HAFTA sonu, yeğenim Ela’nın nişanı vardı Adana’daki evin bahçesinde. Topuklu başlayan gece, çimlerin üzerinde yalın ayak dans edilen eğlenceli bir partiye dönüştü. Bahçenin ortasında bir dans pisti, etrafında oturma köşeleri, salıncak, tepeden sarkan ampuller, şahane bir kır düğünü havasındaydı…
Ela Apa ve İlter Özekici, dört yıldır sevgililer, evlenip New York’a yerleşecekler.
Bu kız isteme geleneği pek açmazdı beni. “Kız istemezse zaten bir şey olmuyor, eee o zaman niye böyle bir prosedüre gerek var?” diye düşünürdüm.
Valla, fikrim değişti.
Ela’ınki o kadar şeker oldu ki, ben de bir kız annesi olarak, her ne kadar işlerin bizim onayımıza ihtiyacı olmadığını bilsem de istiyorum.
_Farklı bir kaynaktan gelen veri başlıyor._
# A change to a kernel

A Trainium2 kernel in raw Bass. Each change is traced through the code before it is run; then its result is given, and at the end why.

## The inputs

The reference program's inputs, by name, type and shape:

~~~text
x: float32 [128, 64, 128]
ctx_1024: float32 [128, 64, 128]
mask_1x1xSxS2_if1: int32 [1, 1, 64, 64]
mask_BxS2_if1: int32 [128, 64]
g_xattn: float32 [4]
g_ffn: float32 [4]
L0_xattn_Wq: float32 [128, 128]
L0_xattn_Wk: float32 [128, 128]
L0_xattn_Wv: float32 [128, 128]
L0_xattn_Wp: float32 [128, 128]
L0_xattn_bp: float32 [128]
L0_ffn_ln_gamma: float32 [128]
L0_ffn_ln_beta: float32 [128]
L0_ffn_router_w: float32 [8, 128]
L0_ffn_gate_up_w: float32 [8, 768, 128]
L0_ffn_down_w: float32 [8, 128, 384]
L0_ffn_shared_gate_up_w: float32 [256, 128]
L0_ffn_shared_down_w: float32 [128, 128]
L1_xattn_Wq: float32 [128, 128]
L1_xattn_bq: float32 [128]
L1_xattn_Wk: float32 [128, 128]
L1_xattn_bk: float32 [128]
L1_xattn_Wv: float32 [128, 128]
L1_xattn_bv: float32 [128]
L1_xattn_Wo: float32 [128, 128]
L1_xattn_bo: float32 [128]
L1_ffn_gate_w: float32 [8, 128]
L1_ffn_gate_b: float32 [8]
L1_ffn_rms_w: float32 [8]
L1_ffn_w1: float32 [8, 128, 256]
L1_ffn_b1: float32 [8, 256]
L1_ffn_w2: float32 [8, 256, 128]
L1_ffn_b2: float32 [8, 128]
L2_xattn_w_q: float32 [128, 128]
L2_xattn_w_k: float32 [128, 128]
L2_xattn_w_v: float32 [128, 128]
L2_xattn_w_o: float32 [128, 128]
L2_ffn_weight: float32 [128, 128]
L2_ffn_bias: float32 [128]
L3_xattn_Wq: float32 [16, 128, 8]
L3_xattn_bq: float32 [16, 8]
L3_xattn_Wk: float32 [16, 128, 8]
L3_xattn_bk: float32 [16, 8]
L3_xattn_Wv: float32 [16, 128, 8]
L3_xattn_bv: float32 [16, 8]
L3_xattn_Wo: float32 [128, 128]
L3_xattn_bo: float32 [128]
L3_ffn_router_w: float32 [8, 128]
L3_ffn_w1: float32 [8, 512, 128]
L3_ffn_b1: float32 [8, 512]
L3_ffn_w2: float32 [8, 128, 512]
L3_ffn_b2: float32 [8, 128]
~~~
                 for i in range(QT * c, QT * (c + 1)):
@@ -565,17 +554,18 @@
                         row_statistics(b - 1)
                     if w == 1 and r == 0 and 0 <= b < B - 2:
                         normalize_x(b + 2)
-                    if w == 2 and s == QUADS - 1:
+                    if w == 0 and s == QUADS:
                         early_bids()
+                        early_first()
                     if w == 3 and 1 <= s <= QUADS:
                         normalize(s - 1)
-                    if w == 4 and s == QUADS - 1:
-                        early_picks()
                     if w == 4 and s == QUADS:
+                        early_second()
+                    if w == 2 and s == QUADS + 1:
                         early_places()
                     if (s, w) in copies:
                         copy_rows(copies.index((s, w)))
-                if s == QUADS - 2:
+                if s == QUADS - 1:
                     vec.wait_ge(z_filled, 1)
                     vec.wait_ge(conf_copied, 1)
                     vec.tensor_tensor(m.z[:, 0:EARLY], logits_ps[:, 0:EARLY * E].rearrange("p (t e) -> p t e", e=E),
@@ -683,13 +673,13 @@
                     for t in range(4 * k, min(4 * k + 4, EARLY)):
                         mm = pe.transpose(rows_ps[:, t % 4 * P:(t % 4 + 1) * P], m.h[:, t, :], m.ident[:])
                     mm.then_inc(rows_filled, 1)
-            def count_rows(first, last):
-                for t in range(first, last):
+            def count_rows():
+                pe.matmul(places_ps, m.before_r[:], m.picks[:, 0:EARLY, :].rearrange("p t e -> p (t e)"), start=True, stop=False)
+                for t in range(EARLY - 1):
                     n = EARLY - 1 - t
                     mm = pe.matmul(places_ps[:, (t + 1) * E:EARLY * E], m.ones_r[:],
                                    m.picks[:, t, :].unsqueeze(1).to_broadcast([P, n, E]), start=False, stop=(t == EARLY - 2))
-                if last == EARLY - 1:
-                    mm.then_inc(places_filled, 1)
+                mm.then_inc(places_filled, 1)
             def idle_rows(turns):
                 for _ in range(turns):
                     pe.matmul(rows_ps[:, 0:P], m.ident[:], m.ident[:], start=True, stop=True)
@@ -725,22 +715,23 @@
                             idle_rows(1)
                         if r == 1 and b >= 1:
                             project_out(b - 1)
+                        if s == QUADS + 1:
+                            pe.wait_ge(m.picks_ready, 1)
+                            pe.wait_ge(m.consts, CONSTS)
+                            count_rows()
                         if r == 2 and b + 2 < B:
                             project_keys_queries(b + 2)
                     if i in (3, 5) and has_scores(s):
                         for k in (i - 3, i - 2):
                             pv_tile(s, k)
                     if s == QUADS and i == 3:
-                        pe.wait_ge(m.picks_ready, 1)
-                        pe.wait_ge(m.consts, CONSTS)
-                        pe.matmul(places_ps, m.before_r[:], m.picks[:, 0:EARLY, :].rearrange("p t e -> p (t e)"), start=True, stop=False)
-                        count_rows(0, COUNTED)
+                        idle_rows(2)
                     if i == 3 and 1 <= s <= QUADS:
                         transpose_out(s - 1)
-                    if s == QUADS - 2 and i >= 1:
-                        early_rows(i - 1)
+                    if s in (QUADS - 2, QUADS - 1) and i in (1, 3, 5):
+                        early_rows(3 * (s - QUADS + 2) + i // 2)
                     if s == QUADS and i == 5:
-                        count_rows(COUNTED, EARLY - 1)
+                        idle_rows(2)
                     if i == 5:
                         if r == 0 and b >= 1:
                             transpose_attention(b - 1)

200’e yakın davetli vardı.
Tören evde olacaktı, aileler minik bir şeyler söyleyecek, İlter’in ailesi resmen isteyecek, bizimkiler de tamam diyecekti. İlter’in babası, “Herkes izlesin” dedi. Eve sığmadılar tabii.
Peki ne oldu?
Benim pratik ablam, bahçenin ortasına, dans pistinin üzerine koltukları taşıdı. Birden orası şık bir açık hava misafir odasına döndü.
İki ailenin fertleri minik konuşmalar yaptı. Esas olarak sevginin, saygının altı çizildi. Hiçbiri uzatmadı. Baygınlık verici konuşmalar değildi. Modern, tatlı temenniler.
Bütün kızlar toplandık toplandık… Ela’nın nişanını kutladık!
Biz de ayakta her şeye tanık olduk.
O kadar heyecanlı, eğlenceli ve güzeldi ki…
Sonra kahve geldi, diğer yeğenim Lara yüzükleri getirdi. Annem, anneanne olarak yüzükleri taktı, kurdeleyi keserken de…
Aksanlı Türkçesiyle, “Sen kızımızı mutlu etmezsen, benim ne keseceğimi biliyorsun dimi?” dedi.
Kahkaha koptu tabii.
Diyeceğim şu: O gergin, sıkıntılı kız isteme faaliyeti bile, istenirse, herkesin izleyip, tanıklık edilebileceği hoş bir şeye dönüşebiliyormuş. Nasıl kına bir eğlenceye dönüştü, bu da esprili, muzip bir şey olabiliyor…
Tavsiye ederim.
HER ÖNÜNE GELEN SENİ FORMATLAMAK İSTİYOR TÜRKİYE!
DURUM tam da bu.
Resmen toplumu formatlıyorlar.
Alın size yeni Milli Eğitim müfredatı!
Bilmeyen yoktur. Göz göre göre oluyor her şey. İtiraz da ediyoruz ama dinleyen kim. Atatürk’le ilgili konular tırpanlanıyor. Öyle yapmadıklarını iddia ediyorlar ama yapıyorlar. Aynı şekilde evrim teorisine güle güle deniyor. İmam hatip kitabında, “Laiklik, dinden uzaklaştırır” türünde yargılar bulunuyor. Hz. Muhammed’in hayatını anlatan ders kitabında, “İslam erkeğin üstlendiği mesuliyetlere karşılık, kadının da kocasına itaat etmesini istemiş ve bu itaati ibadet saymıştır!” deniyor.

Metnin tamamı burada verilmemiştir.